On the terrace of the Café des Deux Palais, Gabriel, knocking back his fifth grenadine, was holding forth to an assembly whose attention seemed all the greater in that its francophony was more diffuse.
' Why,' he was saying, ' why should one not tolerate this life, since so little suffices to deprive one of it ? So little brings it into being, so little brightens it,so little blights it, so little bears it away.
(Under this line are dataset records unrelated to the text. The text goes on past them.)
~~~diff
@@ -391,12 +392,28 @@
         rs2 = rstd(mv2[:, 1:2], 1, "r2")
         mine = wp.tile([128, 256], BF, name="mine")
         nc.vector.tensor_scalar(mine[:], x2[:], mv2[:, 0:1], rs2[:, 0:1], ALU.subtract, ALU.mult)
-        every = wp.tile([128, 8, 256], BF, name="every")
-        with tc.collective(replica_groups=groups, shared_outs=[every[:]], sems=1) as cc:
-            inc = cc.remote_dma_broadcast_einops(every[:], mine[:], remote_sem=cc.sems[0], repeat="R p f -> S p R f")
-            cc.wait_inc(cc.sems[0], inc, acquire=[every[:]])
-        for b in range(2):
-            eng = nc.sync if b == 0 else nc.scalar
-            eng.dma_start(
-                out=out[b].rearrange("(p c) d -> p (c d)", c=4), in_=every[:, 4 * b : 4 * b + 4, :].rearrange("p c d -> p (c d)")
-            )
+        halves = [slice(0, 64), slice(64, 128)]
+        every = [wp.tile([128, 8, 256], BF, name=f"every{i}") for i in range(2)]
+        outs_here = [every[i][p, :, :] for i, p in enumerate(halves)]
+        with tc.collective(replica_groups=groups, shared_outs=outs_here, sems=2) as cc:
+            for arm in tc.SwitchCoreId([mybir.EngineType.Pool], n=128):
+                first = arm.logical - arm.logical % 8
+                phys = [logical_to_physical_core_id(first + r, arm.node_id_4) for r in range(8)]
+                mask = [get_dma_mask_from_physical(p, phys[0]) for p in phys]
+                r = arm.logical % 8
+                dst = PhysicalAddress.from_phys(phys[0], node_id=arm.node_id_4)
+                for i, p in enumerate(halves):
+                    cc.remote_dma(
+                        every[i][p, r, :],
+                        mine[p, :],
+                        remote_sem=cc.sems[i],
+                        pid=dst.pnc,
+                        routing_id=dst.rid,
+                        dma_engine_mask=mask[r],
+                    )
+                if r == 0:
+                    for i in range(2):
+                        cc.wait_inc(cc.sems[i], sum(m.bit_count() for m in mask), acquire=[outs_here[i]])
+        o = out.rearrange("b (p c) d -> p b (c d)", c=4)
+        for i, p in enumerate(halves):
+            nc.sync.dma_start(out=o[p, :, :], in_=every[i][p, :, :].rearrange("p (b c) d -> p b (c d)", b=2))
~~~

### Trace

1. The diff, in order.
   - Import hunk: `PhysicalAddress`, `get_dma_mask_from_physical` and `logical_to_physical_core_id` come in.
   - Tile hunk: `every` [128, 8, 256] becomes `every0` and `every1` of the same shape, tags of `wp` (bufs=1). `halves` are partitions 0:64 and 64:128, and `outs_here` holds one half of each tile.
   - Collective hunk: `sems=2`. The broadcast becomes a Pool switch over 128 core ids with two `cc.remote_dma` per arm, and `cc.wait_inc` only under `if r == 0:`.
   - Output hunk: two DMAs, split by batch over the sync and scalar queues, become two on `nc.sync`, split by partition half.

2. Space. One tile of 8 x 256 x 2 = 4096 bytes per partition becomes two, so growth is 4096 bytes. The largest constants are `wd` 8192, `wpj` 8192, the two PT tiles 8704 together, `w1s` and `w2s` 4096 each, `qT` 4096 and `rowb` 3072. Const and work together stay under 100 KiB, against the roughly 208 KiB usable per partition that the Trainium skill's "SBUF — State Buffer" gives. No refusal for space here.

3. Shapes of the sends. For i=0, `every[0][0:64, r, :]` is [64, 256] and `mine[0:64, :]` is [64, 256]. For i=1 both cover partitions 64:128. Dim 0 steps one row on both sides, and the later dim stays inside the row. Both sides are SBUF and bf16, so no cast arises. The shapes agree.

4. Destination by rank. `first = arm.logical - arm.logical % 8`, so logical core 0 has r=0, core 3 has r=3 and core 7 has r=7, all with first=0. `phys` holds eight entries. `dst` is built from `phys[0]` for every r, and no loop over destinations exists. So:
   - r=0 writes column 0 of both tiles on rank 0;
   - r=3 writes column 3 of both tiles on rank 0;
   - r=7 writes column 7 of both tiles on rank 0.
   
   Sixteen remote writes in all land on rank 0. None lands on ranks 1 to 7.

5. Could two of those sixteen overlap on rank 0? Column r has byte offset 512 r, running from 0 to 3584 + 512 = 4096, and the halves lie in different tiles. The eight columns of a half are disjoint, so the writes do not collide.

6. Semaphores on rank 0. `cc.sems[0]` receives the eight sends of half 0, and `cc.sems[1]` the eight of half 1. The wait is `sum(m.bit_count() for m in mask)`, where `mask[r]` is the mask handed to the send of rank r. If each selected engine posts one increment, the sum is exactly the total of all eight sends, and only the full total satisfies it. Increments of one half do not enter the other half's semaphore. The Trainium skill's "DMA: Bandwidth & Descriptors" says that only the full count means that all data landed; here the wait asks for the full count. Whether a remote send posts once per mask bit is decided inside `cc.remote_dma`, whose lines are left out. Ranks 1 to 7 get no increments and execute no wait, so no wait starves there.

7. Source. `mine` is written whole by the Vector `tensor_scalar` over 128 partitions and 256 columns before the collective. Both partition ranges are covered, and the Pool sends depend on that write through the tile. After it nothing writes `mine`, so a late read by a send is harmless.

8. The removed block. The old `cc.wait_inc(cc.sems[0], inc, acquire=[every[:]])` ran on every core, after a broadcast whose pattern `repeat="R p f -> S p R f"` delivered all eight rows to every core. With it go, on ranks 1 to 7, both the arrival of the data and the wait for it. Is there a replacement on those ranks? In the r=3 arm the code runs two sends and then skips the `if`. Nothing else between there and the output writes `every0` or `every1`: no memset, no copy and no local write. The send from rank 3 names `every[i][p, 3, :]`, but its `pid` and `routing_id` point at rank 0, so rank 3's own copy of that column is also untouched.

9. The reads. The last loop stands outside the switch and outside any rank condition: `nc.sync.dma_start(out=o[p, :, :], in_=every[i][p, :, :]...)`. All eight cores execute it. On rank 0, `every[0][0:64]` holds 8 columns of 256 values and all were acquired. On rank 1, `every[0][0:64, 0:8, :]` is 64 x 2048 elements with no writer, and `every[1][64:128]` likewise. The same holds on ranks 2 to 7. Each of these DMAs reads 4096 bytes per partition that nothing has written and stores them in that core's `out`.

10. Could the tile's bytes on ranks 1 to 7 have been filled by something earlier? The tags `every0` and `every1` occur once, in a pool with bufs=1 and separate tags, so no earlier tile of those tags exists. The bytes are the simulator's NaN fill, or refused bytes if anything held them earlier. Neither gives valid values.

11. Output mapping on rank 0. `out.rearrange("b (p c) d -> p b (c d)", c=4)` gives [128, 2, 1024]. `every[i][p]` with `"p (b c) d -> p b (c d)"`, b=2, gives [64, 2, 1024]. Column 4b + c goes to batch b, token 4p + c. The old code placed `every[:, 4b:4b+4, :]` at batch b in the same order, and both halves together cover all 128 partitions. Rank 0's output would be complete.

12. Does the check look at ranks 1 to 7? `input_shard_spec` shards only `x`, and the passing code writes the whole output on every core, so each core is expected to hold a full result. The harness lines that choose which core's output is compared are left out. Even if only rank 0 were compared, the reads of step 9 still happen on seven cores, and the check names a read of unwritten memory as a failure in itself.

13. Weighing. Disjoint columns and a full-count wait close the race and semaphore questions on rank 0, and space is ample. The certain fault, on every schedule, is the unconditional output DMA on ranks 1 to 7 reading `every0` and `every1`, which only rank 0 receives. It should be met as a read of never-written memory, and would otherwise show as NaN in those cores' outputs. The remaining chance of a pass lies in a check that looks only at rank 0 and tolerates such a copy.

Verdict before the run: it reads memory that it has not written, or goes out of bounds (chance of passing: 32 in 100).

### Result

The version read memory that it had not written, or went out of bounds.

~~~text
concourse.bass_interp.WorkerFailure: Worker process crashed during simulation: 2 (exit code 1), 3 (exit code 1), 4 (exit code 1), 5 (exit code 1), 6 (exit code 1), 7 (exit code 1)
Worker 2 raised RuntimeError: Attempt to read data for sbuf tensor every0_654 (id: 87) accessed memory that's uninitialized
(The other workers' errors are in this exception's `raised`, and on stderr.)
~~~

Otherwise, who would tolerate the blows of fate and the humiliation of a successful career, the swindling of grocers, the prices of butchers, the water of milkmen, the irritation of parents, the fury of teachers, the bawling of sergeant-majors, the turpitude of the beats, the lamentations of the dead-beats, the silence of infinite space, the smell of cauliflower or the passivity of the wooden horses on a merry-go-round, were it not for his knowledge that the bad and proliferative behaviour of certain minute cells ( gesture) or the trajectory of a bullet traced by an involuntary, irresponsible anonymous individual might unexpectedly come and cause all these cares to evaporate into the blue of the heavens. I, who now address you, have many times orientated my thoughts towards these problems while, dressed in a tutu, I expose to cretins like you my naturally fairly hirsute it must be admitted but professionally epilated thighs, I should add that if you so desire you can be present at this spectacle this very evening'
'Hurrah' ! cried the travellers confidently.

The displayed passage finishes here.